Effects of carbon and silicon on microstructure and mechanical properties of pressureless sintered B4C/TiB2 composites

Abstract

B4C/TiB2 ceramic composites were fabricated by reinforcing carbon and silicon (10 wt.% total mass) with the help of pressureless sintering at 2150 °C. The influence of C and Si additives on the phase composition, microstructures and mechanical properties of B4C/TiB2 ceramic composites were investigated through the characterizations of XRD, SEM, BSEM and EDS. Compared to B4C/TiB2 ceramic composites without C-Si additives, coarsely plate-like SiC grains were formed in composites at a C: Si mass ratio ∼0:10. By increasing the C:Si mass ratio, the size of the plate-like SiC grains decreases, while the amount of plate-like SiC grains increases. When the C:Si mass ratio was 7:3, multilamellar graphite appeared on the B4C grain boundary. Moreover a large number of lamellar graphite grains appeared at a mass ratio of C:Si ∼10:0. Graphite reacted with B2O3 on the B4C grain boundary, and the sintered body shrank quickly.
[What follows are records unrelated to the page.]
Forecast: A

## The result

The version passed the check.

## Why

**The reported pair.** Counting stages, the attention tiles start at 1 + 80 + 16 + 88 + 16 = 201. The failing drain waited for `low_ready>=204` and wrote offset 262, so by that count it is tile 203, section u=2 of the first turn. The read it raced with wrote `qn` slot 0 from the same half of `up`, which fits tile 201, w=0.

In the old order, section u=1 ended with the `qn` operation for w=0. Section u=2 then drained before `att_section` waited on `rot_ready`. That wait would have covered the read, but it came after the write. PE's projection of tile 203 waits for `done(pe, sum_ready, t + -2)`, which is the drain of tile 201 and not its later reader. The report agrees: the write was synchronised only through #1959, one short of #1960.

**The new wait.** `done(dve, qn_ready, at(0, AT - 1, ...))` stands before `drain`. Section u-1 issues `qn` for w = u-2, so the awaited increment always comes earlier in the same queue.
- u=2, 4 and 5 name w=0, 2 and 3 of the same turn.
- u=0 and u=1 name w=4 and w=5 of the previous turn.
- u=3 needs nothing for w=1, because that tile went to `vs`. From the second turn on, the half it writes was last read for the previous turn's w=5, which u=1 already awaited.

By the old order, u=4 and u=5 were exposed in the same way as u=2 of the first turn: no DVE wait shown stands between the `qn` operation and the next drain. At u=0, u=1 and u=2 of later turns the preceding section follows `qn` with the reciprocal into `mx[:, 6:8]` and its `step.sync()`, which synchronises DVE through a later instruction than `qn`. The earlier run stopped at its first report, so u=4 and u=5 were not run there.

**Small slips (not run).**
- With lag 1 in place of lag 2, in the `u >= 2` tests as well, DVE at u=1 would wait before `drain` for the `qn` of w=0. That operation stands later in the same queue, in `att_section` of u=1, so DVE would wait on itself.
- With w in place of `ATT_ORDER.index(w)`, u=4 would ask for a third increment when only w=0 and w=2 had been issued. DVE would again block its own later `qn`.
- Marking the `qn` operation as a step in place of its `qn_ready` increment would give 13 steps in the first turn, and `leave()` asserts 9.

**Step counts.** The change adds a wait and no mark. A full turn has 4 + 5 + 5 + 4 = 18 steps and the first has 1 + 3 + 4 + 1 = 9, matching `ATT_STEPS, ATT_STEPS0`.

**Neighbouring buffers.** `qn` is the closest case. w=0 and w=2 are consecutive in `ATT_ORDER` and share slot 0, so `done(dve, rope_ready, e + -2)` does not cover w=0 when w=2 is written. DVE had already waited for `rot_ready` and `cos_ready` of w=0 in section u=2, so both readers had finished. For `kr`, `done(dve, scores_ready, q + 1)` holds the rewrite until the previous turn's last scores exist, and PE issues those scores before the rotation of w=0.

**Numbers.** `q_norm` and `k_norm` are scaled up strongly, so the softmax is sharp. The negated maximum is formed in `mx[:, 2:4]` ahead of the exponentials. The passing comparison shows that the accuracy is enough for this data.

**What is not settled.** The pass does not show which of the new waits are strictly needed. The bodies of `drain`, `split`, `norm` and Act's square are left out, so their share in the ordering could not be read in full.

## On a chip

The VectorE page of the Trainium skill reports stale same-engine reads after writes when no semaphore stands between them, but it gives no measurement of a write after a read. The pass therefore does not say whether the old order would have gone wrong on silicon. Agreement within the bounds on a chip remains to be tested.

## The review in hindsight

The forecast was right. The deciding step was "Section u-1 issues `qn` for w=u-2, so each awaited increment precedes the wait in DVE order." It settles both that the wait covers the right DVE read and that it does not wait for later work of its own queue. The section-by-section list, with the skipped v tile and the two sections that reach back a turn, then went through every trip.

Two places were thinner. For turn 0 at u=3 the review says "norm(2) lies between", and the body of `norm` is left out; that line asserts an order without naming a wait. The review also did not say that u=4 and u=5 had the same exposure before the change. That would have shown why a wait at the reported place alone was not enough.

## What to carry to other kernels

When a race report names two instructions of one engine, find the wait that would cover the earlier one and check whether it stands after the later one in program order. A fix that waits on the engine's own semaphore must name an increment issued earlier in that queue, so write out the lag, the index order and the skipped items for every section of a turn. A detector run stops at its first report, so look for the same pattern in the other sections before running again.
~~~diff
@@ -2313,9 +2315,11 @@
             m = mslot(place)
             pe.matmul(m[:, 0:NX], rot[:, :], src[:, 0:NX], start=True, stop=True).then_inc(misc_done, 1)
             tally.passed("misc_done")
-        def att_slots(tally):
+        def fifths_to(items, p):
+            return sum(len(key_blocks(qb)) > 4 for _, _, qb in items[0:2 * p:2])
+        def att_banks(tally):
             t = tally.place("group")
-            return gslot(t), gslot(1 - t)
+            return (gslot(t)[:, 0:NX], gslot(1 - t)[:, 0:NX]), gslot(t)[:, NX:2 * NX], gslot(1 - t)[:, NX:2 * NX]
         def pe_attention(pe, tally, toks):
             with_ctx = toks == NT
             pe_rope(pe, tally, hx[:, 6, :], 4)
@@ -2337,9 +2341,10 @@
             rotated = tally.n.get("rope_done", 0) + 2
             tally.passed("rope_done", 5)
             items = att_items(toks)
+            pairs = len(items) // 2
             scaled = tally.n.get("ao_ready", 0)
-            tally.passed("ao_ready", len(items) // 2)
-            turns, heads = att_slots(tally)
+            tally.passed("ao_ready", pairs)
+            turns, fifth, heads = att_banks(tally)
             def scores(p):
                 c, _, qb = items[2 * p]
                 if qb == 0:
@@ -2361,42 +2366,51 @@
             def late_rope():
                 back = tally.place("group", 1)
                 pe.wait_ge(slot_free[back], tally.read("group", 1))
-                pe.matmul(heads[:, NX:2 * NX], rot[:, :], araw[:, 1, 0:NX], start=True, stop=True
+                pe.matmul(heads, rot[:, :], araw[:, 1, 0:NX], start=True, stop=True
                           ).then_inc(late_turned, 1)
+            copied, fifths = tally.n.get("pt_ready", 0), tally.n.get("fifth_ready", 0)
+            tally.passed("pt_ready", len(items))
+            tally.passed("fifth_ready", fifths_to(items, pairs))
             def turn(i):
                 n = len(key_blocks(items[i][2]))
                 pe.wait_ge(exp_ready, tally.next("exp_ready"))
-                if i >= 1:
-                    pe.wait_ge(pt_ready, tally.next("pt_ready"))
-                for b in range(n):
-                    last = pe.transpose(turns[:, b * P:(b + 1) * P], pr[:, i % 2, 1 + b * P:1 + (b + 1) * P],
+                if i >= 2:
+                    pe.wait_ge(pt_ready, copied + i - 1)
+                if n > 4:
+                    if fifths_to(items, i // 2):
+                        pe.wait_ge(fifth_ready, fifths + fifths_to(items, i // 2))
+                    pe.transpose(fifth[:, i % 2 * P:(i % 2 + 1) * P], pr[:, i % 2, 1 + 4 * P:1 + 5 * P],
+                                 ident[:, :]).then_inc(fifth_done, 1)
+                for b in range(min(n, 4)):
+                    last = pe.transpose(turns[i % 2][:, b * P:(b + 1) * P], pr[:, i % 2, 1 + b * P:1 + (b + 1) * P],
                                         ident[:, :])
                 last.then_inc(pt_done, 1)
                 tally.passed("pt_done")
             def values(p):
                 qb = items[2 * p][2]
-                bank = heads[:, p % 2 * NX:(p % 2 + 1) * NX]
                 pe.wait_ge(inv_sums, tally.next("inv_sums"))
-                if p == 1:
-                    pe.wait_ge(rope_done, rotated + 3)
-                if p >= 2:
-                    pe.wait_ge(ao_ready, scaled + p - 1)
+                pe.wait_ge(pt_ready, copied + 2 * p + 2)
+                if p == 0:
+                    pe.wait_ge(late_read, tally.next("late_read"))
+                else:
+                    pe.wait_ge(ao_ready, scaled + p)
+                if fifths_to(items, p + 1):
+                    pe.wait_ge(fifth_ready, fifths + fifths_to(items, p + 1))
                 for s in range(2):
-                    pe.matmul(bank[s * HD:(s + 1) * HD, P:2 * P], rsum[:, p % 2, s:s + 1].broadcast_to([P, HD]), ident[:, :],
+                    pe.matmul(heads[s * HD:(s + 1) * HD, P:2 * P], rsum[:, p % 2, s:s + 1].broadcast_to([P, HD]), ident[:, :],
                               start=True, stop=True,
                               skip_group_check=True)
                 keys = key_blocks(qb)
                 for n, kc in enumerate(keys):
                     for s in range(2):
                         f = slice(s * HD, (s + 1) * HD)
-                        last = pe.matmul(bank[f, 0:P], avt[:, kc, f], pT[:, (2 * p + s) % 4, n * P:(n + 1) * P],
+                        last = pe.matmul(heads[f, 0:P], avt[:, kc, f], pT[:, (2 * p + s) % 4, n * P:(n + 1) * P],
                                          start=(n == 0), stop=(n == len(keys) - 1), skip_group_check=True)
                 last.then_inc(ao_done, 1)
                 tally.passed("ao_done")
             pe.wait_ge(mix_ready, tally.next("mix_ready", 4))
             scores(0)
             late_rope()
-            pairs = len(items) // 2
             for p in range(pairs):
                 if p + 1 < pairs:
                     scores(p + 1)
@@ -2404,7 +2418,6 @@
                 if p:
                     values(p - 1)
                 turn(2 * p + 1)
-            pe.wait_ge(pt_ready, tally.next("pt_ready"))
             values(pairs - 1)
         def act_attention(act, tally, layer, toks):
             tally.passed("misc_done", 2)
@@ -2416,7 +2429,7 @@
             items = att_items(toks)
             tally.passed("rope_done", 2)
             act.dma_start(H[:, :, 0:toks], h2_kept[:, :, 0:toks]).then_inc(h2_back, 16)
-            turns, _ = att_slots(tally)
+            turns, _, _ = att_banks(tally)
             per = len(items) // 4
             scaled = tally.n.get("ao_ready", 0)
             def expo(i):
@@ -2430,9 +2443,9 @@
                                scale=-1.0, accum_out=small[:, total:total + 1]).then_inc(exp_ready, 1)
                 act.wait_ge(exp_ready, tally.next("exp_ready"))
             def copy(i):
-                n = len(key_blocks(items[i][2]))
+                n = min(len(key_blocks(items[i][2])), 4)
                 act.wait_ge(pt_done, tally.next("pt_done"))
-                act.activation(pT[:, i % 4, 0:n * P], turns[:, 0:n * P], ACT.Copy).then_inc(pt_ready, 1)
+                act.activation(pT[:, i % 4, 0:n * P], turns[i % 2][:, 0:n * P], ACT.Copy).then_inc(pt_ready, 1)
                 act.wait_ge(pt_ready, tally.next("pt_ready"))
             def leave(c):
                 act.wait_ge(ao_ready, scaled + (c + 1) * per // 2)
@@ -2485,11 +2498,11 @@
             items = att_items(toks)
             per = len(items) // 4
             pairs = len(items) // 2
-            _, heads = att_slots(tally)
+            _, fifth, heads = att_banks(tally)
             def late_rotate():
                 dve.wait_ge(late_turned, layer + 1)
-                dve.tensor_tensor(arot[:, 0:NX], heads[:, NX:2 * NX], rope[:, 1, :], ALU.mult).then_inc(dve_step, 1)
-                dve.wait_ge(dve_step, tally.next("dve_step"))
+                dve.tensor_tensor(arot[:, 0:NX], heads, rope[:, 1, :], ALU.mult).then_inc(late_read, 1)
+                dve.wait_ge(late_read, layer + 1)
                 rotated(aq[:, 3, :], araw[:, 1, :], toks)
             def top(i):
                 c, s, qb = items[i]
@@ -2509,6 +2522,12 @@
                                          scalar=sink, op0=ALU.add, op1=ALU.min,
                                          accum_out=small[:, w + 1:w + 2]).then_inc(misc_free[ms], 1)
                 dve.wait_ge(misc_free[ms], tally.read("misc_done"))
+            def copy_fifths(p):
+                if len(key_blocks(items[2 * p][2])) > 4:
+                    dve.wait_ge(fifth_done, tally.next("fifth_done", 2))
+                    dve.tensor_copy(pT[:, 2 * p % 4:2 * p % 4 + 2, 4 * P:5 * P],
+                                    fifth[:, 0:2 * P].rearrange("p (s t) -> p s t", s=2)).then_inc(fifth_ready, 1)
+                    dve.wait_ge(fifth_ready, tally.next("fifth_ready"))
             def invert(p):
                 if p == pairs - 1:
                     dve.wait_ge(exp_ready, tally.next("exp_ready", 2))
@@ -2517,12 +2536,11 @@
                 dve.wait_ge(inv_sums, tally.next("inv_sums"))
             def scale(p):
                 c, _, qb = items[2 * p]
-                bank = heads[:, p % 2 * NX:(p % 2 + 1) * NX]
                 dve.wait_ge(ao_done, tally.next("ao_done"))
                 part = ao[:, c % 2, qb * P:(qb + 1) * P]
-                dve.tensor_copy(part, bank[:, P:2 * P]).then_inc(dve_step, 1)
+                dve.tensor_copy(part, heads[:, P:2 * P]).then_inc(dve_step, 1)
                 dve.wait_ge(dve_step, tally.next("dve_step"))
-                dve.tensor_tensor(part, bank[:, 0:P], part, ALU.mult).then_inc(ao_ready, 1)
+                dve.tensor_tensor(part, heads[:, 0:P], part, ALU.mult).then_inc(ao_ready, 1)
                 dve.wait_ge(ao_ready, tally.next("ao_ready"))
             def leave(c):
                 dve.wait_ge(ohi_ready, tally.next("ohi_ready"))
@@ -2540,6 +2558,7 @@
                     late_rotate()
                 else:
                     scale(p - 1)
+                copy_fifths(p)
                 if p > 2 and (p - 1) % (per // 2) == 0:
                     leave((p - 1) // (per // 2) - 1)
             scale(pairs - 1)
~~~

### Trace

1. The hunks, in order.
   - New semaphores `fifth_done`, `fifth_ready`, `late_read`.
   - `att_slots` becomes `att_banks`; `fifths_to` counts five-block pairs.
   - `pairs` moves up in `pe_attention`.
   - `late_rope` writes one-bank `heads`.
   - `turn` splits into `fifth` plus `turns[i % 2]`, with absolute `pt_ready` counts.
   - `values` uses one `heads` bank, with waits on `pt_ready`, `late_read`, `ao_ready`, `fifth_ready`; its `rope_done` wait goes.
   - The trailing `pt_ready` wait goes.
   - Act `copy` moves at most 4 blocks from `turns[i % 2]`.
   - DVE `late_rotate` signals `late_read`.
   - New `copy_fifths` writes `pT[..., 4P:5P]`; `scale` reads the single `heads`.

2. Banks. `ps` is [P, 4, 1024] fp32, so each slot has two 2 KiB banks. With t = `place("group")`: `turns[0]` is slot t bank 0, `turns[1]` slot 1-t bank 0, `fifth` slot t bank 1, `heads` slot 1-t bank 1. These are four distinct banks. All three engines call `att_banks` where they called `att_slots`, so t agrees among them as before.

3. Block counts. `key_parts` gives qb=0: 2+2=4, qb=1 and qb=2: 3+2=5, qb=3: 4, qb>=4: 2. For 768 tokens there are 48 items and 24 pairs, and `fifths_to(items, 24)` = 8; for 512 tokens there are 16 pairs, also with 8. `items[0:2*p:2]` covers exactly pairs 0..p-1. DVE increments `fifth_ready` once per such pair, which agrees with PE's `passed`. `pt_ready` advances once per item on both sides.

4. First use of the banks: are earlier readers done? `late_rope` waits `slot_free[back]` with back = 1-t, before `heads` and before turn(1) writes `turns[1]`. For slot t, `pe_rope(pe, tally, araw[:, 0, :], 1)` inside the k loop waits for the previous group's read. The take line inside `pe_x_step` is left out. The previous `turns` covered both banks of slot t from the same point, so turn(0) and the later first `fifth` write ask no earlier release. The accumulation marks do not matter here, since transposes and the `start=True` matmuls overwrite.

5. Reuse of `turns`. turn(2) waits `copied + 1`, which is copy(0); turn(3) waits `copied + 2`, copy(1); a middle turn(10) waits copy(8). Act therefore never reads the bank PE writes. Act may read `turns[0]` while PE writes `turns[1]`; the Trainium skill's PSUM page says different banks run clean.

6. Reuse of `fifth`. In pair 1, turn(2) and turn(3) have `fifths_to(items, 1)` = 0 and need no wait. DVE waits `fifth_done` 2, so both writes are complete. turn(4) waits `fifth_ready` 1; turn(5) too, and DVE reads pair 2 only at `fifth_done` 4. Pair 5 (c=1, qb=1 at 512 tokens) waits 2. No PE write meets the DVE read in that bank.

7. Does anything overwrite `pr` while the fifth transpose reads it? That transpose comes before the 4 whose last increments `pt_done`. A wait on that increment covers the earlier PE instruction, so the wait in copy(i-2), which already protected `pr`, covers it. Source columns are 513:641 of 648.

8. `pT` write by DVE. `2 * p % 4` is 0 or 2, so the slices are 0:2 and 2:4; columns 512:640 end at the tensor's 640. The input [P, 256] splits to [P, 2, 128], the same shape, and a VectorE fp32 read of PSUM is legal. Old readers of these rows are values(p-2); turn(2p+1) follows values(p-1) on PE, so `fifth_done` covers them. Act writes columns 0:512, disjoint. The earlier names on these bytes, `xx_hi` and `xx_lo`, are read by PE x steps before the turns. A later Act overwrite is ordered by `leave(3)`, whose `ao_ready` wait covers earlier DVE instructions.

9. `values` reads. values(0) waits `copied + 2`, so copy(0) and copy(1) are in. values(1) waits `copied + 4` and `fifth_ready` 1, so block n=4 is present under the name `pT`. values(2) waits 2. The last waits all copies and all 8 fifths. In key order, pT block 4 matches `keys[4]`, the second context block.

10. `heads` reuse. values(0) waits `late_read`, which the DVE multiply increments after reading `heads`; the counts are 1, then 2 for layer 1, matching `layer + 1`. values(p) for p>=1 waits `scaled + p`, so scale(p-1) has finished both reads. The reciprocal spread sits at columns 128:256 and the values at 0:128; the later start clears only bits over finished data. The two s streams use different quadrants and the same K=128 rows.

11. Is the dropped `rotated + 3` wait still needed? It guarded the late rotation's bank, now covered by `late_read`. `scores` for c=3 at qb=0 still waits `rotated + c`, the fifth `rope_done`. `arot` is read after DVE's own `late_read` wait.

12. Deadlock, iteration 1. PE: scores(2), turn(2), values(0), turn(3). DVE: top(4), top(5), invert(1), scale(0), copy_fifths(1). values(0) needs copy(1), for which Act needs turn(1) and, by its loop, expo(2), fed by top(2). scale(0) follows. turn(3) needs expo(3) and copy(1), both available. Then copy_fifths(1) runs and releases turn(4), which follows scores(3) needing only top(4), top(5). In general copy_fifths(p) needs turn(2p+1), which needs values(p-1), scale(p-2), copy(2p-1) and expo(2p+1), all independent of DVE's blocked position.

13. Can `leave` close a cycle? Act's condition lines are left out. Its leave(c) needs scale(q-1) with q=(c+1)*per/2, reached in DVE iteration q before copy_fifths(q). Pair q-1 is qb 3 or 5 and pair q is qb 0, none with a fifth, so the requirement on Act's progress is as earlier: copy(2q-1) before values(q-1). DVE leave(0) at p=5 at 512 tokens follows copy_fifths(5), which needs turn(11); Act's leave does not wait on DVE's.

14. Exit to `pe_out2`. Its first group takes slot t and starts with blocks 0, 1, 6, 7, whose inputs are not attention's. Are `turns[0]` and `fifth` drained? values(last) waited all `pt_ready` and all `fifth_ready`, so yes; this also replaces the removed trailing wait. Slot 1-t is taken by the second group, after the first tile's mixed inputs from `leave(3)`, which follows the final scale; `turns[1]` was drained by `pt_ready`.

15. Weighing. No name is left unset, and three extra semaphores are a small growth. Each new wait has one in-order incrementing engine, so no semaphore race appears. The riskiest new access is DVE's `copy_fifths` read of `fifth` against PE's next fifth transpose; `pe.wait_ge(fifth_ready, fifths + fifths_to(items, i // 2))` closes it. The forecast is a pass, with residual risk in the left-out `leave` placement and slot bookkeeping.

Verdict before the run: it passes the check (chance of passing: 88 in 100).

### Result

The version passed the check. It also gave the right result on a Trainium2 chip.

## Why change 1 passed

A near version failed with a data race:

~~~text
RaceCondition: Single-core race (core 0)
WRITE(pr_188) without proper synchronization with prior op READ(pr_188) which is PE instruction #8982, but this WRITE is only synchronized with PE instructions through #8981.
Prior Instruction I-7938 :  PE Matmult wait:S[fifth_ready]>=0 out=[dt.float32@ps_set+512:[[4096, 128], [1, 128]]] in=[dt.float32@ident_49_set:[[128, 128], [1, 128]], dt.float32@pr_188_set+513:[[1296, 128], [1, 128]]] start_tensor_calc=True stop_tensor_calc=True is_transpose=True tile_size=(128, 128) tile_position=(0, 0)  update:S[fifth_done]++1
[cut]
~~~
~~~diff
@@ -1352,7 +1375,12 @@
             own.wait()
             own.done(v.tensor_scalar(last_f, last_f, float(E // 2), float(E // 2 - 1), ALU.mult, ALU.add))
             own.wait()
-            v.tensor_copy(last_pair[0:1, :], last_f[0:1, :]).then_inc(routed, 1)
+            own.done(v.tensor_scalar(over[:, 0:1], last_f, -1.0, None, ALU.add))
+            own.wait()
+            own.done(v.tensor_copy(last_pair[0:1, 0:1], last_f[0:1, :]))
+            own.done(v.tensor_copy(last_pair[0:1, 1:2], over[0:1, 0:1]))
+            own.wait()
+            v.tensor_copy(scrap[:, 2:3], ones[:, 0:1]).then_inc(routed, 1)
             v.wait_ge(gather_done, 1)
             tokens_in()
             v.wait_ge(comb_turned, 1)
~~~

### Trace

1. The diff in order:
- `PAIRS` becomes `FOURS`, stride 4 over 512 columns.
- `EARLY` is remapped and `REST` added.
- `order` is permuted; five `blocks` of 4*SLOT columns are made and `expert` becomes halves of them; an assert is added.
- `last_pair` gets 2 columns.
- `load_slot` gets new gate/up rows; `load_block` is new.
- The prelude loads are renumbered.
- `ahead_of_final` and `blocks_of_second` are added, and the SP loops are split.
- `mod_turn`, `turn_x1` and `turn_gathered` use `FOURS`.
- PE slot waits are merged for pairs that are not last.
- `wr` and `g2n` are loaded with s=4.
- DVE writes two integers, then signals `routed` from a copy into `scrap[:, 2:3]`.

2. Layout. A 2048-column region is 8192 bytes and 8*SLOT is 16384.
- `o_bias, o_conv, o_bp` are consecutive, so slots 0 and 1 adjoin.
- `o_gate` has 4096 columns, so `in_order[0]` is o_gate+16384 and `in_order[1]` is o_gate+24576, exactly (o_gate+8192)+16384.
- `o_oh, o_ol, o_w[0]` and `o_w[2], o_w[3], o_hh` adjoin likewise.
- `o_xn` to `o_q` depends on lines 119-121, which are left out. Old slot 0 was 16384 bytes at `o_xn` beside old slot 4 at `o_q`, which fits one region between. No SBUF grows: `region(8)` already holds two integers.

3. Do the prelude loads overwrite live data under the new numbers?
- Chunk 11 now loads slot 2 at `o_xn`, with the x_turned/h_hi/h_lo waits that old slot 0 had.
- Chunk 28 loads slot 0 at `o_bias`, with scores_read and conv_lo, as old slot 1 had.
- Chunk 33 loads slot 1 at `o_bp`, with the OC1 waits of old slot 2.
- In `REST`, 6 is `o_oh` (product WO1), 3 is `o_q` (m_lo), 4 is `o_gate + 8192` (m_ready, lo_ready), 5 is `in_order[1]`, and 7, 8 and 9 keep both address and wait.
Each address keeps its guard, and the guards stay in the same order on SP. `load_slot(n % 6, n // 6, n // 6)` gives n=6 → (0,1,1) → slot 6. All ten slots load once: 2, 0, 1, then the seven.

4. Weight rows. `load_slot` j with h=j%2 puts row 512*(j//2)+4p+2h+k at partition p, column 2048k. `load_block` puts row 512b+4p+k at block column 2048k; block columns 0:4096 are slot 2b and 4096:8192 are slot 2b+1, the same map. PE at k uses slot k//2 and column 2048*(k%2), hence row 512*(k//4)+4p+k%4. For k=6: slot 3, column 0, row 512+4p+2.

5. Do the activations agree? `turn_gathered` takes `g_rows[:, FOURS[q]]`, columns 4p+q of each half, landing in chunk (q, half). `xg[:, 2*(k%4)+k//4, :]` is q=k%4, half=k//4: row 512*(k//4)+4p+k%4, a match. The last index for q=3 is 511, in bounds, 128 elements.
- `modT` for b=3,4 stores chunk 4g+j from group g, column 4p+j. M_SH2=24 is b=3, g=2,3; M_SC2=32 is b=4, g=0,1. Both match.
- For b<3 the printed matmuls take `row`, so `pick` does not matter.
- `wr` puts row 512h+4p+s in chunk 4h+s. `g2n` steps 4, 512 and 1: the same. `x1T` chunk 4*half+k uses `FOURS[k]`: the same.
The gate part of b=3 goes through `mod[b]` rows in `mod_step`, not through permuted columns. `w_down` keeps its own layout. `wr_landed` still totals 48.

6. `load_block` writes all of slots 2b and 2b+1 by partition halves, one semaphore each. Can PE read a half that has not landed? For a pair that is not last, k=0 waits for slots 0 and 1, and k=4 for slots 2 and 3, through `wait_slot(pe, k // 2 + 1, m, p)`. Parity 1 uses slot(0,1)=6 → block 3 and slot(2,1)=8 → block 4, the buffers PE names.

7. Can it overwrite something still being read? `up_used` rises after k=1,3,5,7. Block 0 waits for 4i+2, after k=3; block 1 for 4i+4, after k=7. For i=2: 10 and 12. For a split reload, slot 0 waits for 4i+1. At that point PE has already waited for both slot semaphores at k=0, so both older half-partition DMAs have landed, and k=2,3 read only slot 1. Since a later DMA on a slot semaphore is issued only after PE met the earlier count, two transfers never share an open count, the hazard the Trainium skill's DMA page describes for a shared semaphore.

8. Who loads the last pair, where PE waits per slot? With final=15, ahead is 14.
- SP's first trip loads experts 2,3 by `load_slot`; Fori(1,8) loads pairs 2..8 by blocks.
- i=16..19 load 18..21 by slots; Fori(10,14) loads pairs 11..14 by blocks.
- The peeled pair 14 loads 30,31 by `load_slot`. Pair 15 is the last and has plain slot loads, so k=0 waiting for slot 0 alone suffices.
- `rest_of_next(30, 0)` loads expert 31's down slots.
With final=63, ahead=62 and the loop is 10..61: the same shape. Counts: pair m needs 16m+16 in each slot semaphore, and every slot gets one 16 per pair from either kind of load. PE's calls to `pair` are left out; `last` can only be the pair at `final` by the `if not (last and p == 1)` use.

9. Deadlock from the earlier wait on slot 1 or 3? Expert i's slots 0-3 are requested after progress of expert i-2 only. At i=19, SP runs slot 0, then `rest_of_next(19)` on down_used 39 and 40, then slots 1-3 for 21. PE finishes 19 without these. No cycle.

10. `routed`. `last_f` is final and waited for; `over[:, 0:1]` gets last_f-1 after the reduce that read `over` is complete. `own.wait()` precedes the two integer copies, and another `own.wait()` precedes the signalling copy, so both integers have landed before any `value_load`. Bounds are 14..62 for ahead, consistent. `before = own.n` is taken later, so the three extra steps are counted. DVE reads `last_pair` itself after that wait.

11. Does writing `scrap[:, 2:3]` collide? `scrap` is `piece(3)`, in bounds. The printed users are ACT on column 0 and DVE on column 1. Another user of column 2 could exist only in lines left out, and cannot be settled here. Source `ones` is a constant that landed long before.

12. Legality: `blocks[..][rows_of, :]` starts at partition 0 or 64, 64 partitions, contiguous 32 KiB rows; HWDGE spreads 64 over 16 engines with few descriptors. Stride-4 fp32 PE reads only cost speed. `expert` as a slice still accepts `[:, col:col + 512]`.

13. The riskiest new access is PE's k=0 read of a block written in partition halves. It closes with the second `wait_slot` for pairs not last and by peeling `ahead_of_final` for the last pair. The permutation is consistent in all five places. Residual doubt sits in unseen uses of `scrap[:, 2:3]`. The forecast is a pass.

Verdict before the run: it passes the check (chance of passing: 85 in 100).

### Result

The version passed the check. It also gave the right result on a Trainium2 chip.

Due to the presence of lamellar graphite, the relative density of the sintered body significantly increased from 89.2% to 98.9%. The mechanical properties such as flexural strength ∼336 MPa (∼26.79% increment) and fracture toughness ∼ 5.11 MPam1/2 (∼21.19% increment) were significantly improved compared with the B4C/TiB2 ceramic composite.